When it comes to reopening Hawaii’s economy, there’s little argument Hawaii’s ability to conduct contact tracing is key.
It’s one of the four pillars – along with screening, testing and isolating – that officials have identified as a prerequisite to lifting stay-at-home orders and eventually opening Hawaii’s economy.
But now there’s a growing dispute over whether the state has enough people to do the tracing.
Bruce Anderson, the director of the Hawaii Department of Health, says the department currently has about 50 staff and 30 volunteers conducting contact tracing — enough, he said, given the relatively low number of active cases in Hawaii.
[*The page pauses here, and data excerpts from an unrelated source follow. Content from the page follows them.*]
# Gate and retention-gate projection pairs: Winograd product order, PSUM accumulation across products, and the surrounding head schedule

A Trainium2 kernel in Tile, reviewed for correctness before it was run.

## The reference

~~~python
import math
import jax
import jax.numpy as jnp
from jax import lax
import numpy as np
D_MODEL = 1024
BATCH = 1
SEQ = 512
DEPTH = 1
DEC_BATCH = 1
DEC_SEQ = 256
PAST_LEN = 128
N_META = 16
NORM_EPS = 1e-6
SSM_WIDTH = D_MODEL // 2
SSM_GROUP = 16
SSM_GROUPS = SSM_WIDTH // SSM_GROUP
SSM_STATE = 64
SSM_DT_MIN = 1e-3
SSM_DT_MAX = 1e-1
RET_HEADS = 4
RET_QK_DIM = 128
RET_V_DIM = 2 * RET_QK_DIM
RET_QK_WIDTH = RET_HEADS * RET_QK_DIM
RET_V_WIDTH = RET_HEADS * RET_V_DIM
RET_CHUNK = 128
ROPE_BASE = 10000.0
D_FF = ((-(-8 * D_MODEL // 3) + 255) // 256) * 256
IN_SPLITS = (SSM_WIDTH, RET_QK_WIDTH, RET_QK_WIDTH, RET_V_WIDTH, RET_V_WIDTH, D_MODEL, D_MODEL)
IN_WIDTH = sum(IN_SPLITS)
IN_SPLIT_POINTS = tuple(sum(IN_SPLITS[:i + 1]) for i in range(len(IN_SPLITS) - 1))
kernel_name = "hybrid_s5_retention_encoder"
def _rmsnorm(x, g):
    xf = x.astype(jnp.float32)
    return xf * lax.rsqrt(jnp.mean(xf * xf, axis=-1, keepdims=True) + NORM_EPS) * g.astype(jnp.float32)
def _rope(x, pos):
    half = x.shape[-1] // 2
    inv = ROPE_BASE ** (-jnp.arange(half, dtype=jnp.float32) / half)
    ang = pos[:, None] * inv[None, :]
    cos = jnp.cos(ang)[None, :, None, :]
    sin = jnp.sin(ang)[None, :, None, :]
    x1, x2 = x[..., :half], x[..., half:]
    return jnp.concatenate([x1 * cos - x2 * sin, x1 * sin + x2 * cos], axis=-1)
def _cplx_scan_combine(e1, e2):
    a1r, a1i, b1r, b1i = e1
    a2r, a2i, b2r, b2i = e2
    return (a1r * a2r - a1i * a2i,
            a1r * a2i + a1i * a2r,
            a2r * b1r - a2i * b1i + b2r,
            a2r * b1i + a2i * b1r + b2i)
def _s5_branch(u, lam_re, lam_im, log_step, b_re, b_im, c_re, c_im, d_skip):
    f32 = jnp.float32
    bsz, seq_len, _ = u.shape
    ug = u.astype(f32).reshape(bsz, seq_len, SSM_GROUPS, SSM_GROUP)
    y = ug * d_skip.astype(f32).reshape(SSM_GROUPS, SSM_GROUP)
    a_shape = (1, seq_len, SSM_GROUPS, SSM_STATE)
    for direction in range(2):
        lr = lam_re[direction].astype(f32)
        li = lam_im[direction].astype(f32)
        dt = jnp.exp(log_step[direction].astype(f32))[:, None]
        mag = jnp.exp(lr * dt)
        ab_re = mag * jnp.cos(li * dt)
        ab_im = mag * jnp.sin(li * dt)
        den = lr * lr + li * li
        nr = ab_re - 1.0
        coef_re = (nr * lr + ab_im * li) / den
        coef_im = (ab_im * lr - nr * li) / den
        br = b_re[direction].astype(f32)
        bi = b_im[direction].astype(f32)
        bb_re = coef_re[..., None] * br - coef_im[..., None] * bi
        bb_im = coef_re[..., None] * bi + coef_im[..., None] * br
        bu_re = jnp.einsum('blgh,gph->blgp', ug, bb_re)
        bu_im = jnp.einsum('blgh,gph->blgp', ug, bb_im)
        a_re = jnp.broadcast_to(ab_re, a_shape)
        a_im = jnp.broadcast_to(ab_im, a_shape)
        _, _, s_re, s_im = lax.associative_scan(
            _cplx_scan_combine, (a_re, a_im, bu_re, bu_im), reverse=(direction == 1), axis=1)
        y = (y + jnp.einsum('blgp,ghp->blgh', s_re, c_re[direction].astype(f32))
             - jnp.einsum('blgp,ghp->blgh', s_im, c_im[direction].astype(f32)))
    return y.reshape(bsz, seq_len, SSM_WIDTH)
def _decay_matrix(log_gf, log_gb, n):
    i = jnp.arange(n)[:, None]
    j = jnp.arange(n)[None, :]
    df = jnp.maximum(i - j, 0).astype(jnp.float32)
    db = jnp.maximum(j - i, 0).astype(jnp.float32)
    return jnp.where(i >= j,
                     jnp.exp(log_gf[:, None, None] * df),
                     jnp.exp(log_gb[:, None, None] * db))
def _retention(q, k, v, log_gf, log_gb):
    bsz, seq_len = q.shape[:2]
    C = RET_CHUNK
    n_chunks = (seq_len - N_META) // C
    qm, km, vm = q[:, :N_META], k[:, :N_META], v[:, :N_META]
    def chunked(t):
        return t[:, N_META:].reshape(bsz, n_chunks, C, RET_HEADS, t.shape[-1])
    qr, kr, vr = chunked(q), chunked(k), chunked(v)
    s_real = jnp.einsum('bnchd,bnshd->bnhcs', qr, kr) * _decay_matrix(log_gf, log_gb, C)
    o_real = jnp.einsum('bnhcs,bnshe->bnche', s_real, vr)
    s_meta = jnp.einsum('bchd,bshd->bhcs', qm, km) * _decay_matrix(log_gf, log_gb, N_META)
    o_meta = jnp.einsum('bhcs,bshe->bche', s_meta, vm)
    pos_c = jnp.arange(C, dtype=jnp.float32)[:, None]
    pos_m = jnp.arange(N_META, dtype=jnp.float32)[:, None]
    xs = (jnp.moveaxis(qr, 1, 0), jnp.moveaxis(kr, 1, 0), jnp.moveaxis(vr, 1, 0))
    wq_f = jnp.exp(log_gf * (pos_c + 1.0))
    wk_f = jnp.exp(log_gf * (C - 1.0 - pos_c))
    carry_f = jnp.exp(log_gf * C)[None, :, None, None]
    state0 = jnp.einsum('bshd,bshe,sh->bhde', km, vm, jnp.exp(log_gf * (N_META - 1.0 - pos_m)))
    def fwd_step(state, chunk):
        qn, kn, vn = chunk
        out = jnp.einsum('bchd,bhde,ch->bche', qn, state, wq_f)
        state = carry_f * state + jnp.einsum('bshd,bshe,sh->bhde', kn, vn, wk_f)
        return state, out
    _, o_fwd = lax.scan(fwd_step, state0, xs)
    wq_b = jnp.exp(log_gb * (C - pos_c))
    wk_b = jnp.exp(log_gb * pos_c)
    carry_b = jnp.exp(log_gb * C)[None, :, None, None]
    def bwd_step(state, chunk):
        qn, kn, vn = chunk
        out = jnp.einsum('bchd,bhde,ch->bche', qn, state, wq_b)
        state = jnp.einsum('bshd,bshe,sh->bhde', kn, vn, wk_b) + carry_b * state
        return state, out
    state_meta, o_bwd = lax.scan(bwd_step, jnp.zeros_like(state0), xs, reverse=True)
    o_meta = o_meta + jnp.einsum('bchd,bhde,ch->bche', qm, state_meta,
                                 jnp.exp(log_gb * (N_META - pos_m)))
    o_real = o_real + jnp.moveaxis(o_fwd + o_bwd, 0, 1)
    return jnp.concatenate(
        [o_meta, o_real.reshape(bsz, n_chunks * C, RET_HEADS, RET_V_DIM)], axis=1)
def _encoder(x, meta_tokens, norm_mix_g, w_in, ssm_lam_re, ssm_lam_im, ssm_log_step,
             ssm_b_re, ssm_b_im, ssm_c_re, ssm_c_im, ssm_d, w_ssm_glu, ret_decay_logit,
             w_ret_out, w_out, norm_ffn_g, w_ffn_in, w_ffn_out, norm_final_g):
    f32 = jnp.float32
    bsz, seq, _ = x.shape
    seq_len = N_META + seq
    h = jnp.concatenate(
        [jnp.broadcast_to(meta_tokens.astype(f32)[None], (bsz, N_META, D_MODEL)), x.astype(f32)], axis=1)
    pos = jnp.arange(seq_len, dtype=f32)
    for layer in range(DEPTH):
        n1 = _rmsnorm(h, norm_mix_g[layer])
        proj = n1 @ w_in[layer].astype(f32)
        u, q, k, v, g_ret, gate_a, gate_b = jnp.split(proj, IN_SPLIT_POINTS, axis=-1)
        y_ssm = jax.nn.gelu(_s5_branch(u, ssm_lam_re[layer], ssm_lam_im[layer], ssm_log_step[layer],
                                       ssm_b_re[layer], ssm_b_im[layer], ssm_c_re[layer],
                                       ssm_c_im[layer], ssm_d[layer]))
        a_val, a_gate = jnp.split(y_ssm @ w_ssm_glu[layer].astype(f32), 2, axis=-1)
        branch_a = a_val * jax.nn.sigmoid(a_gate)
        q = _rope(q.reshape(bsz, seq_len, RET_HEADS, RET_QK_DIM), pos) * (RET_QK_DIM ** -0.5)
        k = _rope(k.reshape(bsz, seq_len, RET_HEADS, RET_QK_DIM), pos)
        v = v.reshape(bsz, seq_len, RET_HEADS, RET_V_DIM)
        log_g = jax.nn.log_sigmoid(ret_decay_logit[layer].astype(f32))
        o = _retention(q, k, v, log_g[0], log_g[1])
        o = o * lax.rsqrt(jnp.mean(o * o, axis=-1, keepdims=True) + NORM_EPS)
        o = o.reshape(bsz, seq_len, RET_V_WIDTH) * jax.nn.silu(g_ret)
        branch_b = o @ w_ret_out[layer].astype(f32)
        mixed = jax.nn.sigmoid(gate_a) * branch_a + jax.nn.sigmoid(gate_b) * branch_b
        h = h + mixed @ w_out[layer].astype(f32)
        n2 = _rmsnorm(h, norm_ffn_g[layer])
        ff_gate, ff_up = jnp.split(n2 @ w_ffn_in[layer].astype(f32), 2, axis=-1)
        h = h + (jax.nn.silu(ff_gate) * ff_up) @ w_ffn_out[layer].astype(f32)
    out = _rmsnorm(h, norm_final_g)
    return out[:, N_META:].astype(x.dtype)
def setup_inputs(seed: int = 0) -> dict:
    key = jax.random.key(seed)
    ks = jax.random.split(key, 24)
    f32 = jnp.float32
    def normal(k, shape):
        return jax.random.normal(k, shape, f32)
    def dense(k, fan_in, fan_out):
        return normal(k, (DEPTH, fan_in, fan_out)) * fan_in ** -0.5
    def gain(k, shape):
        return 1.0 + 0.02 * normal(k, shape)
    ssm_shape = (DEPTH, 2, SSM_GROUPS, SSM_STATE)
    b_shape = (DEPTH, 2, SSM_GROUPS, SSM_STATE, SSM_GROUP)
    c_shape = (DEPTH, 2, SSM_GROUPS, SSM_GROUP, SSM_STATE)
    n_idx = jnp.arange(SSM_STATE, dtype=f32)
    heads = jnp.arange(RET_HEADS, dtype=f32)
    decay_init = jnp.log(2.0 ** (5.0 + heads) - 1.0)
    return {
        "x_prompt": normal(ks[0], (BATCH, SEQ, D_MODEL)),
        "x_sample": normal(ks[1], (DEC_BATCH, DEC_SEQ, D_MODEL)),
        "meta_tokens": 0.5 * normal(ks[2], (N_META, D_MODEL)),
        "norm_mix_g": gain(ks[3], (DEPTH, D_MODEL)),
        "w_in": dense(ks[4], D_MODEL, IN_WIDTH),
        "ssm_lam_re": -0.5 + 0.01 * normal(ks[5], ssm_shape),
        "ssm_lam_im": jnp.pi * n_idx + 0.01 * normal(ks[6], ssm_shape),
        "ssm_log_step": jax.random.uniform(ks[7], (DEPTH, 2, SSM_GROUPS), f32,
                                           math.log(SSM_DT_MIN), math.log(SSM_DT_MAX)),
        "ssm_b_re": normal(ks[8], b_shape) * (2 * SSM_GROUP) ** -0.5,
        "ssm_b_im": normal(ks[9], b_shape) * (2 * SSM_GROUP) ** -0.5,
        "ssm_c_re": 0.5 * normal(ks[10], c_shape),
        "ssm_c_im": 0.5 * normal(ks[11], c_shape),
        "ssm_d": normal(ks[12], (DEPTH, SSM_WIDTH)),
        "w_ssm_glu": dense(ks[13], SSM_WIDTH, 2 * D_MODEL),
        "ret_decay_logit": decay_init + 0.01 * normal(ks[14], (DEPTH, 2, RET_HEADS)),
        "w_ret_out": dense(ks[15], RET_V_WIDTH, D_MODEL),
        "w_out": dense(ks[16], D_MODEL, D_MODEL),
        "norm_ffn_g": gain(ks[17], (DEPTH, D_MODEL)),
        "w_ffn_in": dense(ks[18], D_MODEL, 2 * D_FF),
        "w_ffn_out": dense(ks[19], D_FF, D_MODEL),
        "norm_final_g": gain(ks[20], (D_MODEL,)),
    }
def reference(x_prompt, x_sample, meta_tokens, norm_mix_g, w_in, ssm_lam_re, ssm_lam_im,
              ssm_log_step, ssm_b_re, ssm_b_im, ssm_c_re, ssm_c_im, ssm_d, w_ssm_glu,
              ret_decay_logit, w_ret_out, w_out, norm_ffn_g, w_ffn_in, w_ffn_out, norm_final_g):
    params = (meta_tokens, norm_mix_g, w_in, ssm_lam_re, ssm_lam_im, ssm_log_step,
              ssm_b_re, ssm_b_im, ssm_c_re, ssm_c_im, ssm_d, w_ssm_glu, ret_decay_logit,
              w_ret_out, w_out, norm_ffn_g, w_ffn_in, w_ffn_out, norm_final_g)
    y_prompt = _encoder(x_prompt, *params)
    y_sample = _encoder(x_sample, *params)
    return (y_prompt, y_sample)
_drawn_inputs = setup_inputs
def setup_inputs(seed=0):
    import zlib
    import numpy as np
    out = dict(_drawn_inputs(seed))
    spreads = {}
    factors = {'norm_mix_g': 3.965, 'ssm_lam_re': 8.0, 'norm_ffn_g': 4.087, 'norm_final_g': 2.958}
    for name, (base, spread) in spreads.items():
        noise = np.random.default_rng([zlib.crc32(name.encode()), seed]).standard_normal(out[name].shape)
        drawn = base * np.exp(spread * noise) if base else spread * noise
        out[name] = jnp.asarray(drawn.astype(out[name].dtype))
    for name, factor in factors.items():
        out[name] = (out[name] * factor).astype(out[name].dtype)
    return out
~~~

“I’m comfortable they can handle the volume of cases today,” Anderson said. “We are training and have recruited volunteers to help with surge capacity. I’m comfortable with existing staff, at least in the near term.”
The state official leading the recovery, meanwhile, said he’s going to ask Gov. David Ige to intervene and accept help that’s being offered to boost the department’s ranks.
During the weekly meeting of the House Select Committee on COVID-19 Economic and Financial Preparedness, Maj. Gen. Kenneth Hara, the official in charge of the state’s response, said he would ask the governor to order the health department to accept help from the Hawaii Emergency Management Agency, which Hara heads.
Hara wasn’t the only one pointing out that there are hundreds if not thousands of people available to get training and help, including people with health care experience.
Dr. Mark Mugiishi, the chief executive of Hawaii Medical Service Association who is on the House Select Committee, said the head of the University of Hawaii’s nursing school had offered several hundred nursing students to help.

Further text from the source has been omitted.